Requirement
Where a line of the records holds the string "kernels", copy that line.

** Opening Data for analysis block **

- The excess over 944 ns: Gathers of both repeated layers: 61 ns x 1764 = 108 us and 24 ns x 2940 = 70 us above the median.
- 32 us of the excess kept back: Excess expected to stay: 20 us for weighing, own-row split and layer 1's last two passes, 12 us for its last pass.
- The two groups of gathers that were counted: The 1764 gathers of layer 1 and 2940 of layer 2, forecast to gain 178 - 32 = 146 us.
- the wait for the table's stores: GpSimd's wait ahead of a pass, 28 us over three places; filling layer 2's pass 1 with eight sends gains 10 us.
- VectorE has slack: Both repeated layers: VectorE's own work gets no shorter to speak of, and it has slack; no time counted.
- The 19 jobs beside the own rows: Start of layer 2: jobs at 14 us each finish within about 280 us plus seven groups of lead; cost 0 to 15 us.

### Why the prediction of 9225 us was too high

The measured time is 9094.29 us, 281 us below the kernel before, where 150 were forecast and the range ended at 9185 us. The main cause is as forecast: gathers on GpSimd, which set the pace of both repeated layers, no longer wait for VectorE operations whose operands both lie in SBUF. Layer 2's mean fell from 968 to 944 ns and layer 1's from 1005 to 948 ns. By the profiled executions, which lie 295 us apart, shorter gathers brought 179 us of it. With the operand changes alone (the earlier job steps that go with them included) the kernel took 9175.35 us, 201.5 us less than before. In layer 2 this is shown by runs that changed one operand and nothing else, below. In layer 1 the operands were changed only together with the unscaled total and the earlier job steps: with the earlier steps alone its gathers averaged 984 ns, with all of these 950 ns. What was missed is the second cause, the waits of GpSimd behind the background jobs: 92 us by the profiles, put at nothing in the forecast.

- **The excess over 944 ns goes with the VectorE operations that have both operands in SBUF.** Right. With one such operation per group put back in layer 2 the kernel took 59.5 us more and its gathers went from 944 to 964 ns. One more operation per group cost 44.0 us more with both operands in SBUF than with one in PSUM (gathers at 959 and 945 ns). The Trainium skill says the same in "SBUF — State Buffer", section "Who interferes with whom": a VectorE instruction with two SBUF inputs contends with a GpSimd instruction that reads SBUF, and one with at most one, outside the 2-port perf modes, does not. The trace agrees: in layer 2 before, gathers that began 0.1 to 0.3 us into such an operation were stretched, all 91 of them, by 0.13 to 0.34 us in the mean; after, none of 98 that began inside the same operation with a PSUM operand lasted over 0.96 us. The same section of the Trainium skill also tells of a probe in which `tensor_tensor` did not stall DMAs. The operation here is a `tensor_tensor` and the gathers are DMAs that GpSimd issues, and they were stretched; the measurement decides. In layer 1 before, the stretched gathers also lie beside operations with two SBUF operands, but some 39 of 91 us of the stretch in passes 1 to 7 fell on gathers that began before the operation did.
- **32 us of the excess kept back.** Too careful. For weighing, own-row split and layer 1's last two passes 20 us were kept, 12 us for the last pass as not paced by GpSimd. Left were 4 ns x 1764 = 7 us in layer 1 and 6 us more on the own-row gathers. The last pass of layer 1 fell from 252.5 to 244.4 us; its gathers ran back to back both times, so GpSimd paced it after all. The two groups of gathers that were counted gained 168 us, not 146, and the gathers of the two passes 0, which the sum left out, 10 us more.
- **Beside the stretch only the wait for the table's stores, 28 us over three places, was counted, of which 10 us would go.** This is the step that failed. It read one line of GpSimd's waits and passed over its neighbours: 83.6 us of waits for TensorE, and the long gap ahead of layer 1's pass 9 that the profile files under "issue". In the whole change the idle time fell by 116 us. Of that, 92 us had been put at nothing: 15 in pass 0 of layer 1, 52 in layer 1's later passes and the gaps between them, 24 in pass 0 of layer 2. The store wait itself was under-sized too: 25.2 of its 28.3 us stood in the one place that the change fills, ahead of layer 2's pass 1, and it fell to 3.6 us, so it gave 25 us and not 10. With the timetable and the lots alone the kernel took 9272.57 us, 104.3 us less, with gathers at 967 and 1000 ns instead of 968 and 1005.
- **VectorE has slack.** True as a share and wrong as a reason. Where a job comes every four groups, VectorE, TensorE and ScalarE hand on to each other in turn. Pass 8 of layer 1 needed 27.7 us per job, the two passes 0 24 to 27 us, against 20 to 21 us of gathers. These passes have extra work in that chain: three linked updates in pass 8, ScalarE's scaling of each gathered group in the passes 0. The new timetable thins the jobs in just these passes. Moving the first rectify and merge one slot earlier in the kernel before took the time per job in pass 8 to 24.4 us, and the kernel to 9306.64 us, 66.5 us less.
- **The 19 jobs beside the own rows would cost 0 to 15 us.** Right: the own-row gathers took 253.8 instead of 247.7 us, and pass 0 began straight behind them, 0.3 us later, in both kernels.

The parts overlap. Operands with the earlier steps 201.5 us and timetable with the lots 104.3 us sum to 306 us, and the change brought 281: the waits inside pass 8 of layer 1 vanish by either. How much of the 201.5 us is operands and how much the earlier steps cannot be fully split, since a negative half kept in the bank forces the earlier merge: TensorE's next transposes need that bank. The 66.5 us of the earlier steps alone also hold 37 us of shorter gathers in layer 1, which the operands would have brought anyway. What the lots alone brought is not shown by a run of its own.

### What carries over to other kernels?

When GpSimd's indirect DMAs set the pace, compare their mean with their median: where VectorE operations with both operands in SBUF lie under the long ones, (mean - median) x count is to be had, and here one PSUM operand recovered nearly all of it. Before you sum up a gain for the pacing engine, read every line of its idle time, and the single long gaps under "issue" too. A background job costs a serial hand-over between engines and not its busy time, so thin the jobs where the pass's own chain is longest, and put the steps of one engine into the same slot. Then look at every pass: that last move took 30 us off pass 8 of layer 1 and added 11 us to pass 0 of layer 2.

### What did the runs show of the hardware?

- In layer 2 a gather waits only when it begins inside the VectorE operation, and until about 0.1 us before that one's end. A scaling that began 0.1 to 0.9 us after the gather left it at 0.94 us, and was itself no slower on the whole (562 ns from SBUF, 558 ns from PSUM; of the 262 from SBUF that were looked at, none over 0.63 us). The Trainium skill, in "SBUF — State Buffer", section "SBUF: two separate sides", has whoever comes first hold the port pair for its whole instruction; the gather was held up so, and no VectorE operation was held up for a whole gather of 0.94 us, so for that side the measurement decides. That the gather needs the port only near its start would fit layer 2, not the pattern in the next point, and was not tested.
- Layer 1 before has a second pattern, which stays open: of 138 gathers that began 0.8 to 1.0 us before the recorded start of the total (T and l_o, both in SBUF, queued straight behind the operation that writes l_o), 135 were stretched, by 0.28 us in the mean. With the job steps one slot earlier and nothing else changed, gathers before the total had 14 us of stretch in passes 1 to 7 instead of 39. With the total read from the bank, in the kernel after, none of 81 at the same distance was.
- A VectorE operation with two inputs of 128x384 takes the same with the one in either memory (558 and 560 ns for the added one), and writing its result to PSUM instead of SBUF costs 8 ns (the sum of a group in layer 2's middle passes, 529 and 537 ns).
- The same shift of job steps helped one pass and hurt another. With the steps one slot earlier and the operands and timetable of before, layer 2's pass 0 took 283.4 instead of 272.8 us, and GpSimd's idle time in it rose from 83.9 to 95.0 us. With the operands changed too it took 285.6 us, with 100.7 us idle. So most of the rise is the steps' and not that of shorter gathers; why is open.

** Closing Data for analysis block **

Reply
- **The 19 jobs beside the own rows would cost 0 to 15 us.** Right: the own-row gathers took 253.8 instead of 247.7 us, and pass 0 began straight behind them, 0.3 us later, in both kernels.
### What carries over to other kernels?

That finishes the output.